Can you please try to re-run phase_rare?. If that does not work, please rerun phase_common as well for the scaffolded region, and then phase_rare again?

Let me know if it solves the issue.

Simone

giorkala commented 1 year ago

Dear Simone,

I got the new binary and phasing was then complete without errors! Thanks a lot for providing the update. FYI, I didn't re-phase the common ones as I managed without (but will likely repeat all soon).

Kind regards, Yiorgos

BEFH commented 1 year ago

This is great news, and I will retest shortly.

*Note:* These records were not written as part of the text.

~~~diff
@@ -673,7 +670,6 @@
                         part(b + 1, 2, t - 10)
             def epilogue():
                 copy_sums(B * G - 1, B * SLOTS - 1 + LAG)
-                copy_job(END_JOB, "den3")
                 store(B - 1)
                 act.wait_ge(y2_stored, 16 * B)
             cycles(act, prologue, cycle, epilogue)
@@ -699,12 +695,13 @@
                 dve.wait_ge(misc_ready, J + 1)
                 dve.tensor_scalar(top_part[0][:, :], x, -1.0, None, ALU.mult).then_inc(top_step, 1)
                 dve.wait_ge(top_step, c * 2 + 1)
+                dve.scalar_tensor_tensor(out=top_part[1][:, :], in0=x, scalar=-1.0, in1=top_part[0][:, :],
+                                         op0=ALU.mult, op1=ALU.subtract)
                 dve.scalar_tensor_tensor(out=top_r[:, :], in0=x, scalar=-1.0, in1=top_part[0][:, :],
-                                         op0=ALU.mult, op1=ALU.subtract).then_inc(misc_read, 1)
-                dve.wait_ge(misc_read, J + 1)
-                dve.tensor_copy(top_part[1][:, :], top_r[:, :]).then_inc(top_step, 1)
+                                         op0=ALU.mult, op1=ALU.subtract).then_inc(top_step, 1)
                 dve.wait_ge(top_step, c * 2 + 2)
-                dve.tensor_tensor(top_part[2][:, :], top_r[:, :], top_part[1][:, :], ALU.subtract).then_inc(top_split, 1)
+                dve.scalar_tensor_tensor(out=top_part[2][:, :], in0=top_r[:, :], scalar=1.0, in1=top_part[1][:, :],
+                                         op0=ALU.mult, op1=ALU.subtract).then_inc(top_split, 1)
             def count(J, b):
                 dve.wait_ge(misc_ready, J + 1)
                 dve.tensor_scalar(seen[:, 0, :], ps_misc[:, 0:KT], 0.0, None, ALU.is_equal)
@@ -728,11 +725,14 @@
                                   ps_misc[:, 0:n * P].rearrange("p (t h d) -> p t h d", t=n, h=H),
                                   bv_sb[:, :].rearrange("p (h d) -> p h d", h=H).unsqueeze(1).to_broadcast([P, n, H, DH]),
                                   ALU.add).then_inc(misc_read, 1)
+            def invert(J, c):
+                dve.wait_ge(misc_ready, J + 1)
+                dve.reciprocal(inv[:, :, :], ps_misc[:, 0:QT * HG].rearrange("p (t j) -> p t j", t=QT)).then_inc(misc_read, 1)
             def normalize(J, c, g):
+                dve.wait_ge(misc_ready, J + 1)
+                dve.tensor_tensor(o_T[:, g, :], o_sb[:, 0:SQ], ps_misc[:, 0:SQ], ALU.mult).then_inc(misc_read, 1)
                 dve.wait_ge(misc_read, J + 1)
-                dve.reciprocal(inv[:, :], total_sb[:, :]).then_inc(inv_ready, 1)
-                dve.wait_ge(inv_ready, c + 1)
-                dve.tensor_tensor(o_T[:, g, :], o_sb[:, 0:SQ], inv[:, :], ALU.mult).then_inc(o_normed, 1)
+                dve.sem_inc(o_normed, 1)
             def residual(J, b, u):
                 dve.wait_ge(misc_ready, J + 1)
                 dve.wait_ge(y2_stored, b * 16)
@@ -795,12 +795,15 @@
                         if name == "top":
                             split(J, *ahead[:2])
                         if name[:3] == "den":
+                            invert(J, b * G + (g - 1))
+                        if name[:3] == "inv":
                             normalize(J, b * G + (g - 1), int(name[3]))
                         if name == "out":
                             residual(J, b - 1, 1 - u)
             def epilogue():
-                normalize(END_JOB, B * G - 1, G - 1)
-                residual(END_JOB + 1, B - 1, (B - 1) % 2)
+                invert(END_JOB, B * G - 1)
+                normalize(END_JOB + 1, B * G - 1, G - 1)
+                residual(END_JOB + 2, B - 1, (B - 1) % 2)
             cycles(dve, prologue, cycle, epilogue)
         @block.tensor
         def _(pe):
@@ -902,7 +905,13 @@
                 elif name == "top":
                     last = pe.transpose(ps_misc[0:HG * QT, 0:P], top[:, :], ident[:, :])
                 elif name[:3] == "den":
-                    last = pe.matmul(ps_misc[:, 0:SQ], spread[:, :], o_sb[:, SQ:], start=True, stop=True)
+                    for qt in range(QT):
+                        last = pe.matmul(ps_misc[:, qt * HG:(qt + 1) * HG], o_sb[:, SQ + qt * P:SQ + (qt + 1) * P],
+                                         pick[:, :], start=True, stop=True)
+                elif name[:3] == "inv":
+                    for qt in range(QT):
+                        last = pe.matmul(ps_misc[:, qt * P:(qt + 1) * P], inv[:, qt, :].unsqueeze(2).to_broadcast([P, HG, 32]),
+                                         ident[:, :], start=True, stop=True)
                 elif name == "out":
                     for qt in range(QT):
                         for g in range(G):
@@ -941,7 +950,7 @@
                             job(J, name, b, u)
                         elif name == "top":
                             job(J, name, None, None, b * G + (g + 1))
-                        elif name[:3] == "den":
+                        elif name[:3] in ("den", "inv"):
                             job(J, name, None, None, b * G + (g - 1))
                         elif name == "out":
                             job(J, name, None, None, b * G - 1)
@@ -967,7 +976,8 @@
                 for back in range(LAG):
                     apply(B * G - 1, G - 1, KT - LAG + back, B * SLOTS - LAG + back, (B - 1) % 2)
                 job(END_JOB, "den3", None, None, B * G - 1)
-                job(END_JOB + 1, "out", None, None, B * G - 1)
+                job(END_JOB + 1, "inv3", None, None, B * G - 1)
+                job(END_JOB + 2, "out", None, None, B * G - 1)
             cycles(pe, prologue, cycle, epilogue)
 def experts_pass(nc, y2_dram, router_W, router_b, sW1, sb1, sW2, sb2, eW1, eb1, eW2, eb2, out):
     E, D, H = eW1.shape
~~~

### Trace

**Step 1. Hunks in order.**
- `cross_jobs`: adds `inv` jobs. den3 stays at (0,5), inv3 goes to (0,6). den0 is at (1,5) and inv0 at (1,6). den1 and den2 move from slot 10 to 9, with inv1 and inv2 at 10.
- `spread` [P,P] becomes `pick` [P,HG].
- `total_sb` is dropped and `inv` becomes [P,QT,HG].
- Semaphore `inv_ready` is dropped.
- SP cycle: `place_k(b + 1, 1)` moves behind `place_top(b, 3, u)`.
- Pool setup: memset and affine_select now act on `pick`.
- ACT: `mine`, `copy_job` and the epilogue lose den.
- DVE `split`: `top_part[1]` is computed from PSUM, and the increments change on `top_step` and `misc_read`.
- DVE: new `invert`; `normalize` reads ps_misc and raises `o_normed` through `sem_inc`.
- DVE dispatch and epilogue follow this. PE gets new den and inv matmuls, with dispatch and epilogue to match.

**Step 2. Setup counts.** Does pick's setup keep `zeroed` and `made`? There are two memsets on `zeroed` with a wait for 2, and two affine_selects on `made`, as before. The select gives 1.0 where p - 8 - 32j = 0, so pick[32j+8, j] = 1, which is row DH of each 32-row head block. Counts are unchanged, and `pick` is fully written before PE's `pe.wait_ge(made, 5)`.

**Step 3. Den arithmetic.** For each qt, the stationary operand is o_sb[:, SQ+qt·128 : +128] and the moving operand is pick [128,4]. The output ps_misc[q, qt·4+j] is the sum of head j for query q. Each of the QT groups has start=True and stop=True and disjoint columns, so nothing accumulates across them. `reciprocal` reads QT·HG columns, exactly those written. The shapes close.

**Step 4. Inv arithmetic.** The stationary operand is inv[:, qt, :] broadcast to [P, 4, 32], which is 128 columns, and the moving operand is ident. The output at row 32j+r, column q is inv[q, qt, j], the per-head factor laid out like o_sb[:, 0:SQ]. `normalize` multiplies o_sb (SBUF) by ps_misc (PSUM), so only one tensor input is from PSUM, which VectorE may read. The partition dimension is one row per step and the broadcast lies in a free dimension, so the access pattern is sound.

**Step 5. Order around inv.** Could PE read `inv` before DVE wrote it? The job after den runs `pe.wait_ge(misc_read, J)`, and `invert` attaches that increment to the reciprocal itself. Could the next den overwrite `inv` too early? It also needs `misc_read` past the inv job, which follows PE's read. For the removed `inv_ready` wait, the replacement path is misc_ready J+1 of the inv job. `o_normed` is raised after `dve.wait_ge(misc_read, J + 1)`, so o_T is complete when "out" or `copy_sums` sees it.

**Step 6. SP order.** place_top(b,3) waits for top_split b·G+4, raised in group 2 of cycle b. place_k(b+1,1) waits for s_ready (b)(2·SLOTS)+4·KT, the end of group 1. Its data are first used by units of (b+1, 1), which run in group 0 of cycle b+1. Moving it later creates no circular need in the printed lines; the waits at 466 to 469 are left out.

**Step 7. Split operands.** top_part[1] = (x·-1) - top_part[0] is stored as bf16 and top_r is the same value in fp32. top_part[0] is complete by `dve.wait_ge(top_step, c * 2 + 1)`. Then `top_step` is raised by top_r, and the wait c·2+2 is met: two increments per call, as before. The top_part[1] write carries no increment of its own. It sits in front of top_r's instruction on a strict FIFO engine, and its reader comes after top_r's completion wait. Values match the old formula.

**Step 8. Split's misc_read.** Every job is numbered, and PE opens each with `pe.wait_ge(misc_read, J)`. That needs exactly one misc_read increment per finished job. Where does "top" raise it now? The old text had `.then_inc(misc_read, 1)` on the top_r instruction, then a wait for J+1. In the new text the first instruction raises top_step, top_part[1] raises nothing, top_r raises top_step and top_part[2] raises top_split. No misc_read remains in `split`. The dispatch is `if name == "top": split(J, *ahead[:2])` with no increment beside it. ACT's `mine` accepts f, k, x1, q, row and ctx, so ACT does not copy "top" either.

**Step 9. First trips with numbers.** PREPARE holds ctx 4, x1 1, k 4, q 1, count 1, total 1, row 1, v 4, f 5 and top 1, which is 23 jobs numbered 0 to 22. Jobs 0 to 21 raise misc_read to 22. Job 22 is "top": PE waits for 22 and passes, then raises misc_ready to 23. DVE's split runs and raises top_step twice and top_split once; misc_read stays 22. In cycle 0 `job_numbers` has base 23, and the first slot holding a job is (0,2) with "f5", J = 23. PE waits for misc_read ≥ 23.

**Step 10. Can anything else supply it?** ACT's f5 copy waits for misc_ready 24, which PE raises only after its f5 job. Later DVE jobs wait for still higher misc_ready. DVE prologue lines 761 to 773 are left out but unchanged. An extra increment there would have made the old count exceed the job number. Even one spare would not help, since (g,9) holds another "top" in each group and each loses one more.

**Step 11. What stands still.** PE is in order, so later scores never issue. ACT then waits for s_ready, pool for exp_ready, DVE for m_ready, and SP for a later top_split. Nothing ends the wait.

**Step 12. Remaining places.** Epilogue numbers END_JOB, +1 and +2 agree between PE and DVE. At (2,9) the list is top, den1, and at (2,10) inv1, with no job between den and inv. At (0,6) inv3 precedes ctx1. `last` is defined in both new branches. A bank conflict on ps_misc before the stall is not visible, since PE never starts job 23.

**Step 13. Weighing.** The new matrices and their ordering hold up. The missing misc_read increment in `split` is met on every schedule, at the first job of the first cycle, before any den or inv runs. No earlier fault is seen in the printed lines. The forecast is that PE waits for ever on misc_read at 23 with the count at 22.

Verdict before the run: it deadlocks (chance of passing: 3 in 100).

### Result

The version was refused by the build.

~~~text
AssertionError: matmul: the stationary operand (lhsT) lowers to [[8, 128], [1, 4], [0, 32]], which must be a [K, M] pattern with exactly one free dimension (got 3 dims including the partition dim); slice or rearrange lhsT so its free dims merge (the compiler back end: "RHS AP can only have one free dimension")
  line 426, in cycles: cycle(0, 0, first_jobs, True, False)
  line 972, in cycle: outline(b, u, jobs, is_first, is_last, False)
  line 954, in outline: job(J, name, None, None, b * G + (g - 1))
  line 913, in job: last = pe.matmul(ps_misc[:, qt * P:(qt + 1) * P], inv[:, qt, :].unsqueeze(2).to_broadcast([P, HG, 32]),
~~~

On Wed, Jul 26, 2023 at 12:37 PM Yiorgos Kalantzis @.***> wrote:

Dear Simone,

I got the new binary and phasing was then complete without errors! Thanks a lot for providing the update. FYI, I didn't re-phase the common ones as I managed without (but will likely repeat all soon).

Kind regards, Yiorgos

— Reply to this email directly, view it on GitHub https://github.com/odelaneau/shapeit5/issues/34#issuecomment-1652155644, or unsubscribe https://github.com/notifications/unsubscribe-auth/AAZ2Z2ELAO63B6PJMRQDBA3XSFBVDANCNFSM6AAAAAAYWCE54M . You are receiving this because you authored the thread.Message ID: @.***>

BEFH commented 11 months ago

Great news! I've been testing the changes and have not had any issues. I did not have to use the new phase_common; the new phase_rare was good enough.

I used the static binaries rather than recompiling.